Somewhere in the deep recesses of our collective memory, the Concentration Ratio resides. It’s a quick measure of how competitive an industry is. You can read all about it here.
Concentration came to mind when speaking to a colleague about licensing. I made the statement that the industry (specifically, the major multinationals) are becoming increasingly focused on several therapeutic areas (like oncology) at the expense of others (like metabolic diseases, for example).
But is this actually true? And how do we measure this?
Partnership Data
In an attempt to characterize industry in-licensing concentration, we pulled data from MedTrack. Specifically, we looked at Partnerships by Therapeutic area from 2013-2018. We made no attempt to check the data for accuracy, double counting, etc. Note these data exclude M&A, IPOs, etc.
What Did We Learn?
The first figure is an aggregation of all partnerships during this time period, by therapeutic area.

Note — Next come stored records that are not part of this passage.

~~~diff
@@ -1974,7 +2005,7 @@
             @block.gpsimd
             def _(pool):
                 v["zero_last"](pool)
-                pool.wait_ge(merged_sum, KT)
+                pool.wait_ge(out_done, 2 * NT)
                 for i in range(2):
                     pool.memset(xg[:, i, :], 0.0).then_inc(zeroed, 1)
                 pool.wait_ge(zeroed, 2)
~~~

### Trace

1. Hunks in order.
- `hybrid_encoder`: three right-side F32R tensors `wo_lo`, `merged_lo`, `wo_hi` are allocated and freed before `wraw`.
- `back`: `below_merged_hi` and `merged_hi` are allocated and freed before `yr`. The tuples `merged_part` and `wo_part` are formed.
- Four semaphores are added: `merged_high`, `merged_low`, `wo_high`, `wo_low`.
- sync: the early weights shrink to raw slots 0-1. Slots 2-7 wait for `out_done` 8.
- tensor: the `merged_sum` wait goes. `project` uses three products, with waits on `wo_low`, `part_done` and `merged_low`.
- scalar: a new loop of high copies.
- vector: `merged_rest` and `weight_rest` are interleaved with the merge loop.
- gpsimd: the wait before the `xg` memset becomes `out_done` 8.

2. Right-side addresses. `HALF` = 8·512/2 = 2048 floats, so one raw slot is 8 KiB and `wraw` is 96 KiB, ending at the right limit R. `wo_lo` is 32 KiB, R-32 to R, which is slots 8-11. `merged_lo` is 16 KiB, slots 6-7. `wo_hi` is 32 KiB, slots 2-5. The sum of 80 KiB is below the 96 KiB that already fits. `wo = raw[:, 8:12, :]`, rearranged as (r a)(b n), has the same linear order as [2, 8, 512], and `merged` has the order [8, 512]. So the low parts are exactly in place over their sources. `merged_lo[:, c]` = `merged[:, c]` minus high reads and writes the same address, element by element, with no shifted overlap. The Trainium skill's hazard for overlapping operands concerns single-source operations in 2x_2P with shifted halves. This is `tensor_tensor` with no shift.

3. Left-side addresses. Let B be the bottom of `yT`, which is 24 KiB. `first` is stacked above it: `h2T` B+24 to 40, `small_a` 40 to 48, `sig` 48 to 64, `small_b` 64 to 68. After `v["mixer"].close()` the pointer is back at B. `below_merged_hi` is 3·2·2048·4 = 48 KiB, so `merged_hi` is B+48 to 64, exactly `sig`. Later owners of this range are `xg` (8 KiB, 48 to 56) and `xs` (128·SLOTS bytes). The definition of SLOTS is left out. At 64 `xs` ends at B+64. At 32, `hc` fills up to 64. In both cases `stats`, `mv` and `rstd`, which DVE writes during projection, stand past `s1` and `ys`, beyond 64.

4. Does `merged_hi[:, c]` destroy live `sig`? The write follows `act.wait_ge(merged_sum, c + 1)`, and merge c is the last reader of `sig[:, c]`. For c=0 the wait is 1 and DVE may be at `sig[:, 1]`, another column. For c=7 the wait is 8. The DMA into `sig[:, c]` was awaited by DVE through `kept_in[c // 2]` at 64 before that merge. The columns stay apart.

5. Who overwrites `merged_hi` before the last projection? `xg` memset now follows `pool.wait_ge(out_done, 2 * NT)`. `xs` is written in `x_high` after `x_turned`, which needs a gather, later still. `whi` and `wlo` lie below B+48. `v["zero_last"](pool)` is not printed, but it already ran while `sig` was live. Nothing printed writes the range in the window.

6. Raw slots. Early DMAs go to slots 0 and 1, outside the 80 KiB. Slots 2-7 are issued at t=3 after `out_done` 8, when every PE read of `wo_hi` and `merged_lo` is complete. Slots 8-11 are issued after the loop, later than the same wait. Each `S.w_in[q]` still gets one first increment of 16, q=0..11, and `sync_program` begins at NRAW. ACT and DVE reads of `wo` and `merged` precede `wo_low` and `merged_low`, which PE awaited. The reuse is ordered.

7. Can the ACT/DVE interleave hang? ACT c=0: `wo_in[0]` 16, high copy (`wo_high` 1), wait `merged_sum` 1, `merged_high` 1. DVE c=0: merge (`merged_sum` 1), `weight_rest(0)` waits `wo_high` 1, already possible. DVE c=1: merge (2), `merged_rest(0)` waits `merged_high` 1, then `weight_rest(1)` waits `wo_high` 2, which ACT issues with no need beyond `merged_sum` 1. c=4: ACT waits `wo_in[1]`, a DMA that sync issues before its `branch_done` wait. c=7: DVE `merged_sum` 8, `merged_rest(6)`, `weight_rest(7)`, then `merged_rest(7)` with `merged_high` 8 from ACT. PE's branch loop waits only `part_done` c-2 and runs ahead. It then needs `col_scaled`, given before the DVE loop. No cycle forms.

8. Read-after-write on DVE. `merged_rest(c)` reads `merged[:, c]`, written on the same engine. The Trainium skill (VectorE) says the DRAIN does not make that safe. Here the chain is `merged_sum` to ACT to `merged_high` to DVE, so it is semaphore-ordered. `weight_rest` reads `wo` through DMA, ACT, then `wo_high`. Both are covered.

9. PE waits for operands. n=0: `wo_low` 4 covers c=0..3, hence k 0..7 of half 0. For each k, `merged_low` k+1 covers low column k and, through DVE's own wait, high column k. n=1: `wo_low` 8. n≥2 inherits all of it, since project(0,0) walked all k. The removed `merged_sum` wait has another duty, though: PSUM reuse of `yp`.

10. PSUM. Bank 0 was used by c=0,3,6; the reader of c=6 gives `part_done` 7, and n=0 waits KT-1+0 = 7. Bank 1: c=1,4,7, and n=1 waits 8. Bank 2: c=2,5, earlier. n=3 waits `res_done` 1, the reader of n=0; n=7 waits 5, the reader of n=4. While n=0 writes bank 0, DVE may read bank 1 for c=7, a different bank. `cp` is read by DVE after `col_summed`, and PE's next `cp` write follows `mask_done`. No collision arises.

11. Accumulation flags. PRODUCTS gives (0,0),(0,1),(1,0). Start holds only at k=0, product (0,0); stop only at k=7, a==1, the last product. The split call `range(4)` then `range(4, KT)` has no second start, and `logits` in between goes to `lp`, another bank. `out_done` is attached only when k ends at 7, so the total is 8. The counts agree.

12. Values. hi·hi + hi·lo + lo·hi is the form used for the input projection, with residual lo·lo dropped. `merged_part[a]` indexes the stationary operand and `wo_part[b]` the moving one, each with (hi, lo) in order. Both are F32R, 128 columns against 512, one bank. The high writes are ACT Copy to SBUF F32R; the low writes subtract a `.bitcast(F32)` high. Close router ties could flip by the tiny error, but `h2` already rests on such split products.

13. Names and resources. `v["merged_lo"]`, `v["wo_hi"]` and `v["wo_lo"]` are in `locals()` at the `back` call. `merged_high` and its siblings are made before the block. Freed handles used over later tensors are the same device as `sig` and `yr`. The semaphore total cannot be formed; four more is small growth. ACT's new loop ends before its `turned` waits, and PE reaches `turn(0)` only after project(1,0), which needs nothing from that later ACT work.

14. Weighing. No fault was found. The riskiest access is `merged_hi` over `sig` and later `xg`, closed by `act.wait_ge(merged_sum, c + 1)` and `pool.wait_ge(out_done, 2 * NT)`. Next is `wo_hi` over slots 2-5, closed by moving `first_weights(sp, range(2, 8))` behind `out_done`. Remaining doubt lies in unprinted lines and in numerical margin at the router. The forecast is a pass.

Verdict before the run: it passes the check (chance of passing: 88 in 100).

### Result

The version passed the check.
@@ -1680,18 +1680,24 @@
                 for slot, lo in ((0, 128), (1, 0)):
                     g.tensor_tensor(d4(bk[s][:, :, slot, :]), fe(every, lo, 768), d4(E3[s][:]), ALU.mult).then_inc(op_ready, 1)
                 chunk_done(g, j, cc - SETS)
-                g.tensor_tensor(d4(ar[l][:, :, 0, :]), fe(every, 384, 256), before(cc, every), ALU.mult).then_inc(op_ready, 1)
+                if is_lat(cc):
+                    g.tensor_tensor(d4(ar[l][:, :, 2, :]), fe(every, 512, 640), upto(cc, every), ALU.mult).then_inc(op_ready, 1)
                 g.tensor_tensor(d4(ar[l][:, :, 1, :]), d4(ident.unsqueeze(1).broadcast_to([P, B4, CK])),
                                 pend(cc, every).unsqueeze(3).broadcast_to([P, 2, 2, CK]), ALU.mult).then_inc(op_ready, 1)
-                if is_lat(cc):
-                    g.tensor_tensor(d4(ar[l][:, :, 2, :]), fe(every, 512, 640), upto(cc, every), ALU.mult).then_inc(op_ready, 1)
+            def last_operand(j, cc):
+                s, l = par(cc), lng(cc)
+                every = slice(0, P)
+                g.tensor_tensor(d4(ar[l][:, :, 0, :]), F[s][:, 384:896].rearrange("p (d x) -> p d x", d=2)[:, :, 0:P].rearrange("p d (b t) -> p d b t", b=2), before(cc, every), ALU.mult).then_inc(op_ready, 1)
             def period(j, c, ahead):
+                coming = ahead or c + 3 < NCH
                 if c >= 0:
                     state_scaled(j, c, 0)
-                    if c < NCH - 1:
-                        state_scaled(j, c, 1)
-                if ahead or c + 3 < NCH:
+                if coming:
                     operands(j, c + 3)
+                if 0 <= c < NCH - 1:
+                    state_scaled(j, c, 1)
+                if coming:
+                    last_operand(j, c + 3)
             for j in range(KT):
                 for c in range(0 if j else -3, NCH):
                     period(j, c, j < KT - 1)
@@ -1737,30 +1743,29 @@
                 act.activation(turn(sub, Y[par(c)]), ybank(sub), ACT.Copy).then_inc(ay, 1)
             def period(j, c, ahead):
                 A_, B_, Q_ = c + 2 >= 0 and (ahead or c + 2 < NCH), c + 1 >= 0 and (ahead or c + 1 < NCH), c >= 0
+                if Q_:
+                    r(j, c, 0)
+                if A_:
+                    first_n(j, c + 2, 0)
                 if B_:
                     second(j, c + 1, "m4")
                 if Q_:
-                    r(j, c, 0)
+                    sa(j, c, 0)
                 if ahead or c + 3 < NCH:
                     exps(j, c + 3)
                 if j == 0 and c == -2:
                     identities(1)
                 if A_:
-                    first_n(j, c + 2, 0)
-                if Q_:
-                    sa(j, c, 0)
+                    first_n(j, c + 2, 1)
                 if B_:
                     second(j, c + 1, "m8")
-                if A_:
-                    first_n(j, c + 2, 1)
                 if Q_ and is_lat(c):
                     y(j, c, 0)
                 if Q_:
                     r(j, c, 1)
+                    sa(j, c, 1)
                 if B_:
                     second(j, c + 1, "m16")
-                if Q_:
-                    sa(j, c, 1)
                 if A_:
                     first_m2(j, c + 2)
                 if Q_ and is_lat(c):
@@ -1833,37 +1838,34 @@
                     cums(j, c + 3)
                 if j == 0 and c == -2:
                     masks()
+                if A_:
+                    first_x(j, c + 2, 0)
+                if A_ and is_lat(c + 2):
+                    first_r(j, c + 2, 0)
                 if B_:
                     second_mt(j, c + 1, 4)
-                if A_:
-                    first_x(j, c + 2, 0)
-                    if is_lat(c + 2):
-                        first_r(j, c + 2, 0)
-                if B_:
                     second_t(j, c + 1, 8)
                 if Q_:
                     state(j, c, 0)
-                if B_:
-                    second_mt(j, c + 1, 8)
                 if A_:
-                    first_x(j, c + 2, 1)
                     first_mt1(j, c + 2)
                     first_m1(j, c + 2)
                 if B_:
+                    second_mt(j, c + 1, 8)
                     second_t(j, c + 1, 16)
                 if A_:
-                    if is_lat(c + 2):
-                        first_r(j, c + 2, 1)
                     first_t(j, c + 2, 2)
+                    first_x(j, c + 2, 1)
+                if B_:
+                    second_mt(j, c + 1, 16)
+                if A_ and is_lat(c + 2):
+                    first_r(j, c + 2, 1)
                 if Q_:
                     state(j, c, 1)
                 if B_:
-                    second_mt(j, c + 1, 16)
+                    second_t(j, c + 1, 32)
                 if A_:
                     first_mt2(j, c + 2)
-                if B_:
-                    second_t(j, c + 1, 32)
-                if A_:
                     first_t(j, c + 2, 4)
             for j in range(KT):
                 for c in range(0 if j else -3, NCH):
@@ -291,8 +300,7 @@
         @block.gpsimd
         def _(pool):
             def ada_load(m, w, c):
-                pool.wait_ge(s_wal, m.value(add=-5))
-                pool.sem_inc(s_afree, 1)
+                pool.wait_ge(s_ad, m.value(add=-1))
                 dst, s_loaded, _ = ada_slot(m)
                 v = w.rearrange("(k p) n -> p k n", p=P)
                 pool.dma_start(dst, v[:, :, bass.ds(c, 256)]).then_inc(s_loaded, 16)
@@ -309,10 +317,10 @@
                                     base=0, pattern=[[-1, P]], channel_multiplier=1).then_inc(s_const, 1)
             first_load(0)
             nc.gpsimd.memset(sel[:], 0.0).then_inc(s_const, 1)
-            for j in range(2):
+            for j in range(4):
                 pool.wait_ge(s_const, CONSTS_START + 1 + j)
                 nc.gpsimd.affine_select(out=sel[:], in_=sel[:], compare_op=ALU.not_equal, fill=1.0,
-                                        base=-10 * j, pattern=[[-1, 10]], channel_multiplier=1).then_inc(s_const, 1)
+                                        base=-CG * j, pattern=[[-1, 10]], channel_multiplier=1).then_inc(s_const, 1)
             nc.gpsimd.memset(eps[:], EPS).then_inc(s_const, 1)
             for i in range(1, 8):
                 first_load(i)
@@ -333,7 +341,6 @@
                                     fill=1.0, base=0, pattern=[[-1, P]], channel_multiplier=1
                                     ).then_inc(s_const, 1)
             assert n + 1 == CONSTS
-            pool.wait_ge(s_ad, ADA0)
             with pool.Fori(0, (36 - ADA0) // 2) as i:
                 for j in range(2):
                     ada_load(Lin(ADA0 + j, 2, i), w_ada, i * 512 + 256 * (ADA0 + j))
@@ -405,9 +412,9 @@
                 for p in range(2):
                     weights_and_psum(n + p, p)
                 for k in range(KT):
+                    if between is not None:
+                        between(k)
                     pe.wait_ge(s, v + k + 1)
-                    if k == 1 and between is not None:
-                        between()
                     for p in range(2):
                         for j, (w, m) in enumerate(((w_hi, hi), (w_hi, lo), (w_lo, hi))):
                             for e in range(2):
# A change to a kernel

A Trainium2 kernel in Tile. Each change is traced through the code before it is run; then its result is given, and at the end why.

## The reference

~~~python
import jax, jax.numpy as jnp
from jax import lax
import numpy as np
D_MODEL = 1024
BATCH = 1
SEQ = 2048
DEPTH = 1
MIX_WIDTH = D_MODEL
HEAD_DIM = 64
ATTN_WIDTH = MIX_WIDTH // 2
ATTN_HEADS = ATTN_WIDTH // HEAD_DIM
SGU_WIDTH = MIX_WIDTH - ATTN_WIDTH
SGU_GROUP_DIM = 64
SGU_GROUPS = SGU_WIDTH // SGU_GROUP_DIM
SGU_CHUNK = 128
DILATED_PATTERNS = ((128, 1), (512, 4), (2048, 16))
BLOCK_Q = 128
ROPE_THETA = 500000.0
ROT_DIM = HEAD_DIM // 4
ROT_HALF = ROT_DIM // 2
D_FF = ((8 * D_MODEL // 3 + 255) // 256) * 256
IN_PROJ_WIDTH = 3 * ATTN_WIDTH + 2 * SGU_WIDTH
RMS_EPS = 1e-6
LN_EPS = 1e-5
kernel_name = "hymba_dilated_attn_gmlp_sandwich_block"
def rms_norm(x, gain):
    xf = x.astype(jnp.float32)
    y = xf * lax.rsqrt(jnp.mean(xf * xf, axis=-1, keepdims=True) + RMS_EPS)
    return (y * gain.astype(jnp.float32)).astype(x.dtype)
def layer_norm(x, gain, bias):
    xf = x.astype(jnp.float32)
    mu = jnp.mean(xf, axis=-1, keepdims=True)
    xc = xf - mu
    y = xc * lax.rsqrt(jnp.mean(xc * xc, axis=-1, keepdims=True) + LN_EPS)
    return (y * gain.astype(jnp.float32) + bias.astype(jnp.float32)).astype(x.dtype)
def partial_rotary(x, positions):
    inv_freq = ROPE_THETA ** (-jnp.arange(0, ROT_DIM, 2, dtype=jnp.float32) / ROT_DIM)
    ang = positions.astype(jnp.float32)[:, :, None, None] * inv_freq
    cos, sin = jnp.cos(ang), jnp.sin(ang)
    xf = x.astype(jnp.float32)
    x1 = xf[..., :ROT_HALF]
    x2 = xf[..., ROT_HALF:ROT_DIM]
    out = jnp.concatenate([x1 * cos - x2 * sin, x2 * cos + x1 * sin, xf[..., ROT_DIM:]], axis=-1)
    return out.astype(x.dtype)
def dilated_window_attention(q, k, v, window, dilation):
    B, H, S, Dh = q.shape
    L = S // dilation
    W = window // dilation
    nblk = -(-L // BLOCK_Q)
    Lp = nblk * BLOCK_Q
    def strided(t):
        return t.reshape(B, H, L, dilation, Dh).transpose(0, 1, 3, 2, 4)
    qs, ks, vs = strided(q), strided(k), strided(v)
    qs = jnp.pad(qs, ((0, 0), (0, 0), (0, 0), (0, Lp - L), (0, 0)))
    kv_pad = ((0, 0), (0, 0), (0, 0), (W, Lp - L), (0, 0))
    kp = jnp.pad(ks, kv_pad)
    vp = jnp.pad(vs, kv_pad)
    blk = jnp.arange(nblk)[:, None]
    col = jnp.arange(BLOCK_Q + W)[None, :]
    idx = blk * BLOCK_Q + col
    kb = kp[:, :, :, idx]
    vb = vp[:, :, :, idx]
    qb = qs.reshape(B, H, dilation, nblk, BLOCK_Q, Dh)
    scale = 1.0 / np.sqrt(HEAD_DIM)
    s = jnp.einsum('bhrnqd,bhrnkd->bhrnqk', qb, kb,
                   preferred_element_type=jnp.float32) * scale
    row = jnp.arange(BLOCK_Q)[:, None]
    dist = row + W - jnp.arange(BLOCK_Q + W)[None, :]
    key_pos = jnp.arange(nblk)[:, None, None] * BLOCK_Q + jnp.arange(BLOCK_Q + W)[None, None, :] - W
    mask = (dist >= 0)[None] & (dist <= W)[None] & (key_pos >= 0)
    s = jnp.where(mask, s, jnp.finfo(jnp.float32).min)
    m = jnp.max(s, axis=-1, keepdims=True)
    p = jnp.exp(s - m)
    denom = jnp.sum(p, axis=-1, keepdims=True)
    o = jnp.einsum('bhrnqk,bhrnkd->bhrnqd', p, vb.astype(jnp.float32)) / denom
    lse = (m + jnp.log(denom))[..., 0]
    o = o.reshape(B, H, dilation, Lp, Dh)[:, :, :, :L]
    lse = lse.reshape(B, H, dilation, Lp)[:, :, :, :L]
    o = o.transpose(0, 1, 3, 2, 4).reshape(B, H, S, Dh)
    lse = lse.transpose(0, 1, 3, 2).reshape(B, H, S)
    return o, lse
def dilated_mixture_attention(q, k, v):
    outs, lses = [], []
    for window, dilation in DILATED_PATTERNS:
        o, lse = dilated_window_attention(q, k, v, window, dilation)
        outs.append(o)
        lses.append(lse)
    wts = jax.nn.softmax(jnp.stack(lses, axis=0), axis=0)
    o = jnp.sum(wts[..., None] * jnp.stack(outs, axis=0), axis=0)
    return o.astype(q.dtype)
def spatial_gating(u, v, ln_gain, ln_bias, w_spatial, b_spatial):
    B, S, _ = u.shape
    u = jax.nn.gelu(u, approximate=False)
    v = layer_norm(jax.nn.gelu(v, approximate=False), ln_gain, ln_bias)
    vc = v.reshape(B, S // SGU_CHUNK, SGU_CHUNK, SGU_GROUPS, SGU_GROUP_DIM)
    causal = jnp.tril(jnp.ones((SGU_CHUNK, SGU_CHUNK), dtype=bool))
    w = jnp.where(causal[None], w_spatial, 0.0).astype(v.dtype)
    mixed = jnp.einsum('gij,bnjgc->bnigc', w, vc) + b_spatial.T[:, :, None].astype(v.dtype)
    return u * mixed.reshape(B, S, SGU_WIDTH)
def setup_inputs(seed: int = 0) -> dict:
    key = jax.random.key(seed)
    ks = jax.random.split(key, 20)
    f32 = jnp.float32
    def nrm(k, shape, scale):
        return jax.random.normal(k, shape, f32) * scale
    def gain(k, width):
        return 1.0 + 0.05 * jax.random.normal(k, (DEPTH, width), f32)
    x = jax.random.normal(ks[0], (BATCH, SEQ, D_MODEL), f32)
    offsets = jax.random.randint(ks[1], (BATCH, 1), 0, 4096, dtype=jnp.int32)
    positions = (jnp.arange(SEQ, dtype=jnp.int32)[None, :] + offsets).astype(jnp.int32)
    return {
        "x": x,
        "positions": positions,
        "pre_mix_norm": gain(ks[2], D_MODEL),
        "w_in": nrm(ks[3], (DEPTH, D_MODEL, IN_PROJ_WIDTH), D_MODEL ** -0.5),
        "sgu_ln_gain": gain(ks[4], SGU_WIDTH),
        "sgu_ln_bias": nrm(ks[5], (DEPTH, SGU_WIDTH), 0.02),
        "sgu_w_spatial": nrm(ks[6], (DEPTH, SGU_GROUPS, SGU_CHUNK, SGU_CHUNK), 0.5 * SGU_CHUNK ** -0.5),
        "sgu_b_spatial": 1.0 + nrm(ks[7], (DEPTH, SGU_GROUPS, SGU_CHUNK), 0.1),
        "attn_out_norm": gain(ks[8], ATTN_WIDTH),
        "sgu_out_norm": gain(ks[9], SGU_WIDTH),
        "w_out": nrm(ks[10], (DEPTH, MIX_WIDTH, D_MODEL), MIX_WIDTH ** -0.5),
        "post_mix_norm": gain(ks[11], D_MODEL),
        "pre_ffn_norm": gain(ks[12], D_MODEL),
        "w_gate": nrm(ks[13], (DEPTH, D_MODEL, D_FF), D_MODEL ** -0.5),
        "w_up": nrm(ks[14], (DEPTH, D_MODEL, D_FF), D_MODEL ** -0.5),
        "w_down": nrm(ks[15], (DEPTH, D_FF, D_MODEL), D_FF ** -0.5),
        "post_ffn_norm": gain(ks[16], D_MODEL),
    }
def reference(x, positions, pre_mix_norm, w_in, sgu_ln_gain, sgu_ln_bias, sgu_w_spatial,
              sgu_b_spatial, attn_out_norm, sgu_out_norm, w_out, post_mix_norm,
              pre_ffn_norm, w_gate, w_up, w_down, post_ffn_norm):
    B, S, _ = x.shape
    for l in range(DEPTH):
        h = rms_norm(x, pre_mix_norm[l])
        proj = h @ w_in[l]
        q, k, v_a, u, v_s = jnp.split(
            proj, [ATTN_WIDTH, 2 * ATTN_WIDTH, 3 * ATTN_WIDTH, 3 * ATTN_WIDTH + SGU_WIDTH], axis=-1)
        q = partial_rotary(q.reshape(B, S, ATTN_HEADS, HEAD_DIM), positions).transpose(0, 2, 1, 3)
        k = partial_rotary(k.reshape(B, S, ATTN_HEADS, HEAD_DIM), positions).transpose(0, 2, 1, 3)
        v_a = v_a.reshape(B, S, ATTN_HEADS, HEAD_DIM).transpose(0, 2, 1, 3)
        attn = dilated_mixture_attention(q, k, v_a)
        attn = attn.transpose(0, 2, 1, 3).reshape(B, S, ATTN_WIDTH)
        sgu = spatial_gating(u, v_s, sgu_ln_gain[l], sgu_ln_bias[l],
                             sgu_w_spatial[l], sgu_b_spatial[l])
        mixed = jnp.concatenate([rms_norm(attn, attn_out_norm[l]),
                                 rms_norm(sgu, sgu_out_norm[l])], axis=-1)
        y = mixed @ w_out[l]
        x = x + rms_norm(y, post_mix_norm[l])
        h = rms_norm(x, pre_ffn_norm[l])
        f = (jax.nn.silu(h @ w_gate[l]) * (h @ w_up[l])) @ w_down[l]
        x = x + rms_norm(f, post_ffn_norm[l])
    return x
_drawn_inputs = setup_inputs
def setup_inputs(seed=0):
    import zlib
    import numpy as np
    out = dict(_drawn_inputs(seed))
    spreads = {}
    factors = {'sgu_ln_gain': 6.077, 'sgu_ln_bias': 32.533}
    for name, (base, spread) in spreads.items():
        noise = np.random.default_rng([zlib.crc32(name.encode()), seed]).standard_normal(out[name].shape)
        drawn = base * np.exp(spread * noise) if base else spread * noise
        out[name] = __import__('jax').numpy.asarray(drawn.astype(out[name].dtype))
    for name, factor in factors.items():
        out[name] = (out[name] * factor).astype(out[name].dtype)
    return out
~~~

It is not surprising that Oncology routinely accounts for 30-40% of all partnerships every year. And we are also not surprised that the trend is towards an increasing number of partnerships over time.
However, what did surprise us was how concentrated the partnerships have been in Oncology and CNS. Those two categories alone accounted for 50%+ of partnerships in 2015 and 2016 before dropping off slightly (see figure below).
The next three most popular therapeutic areas (from a partnerships perspective) were Endocrine, Metabolics and Genetic Disorders, Immunology and Inflammation, and Infectious Disease. We will discuss these categories in a moment. But looking at the data, these three categories accounted for >30% of partnerships in 2014 before dropping off, partly to the benefit of Oncology and CNS.
Since 2016, things appear to be leveling off. Yet, these categories combined account for nearly 70% of all pharma transactions.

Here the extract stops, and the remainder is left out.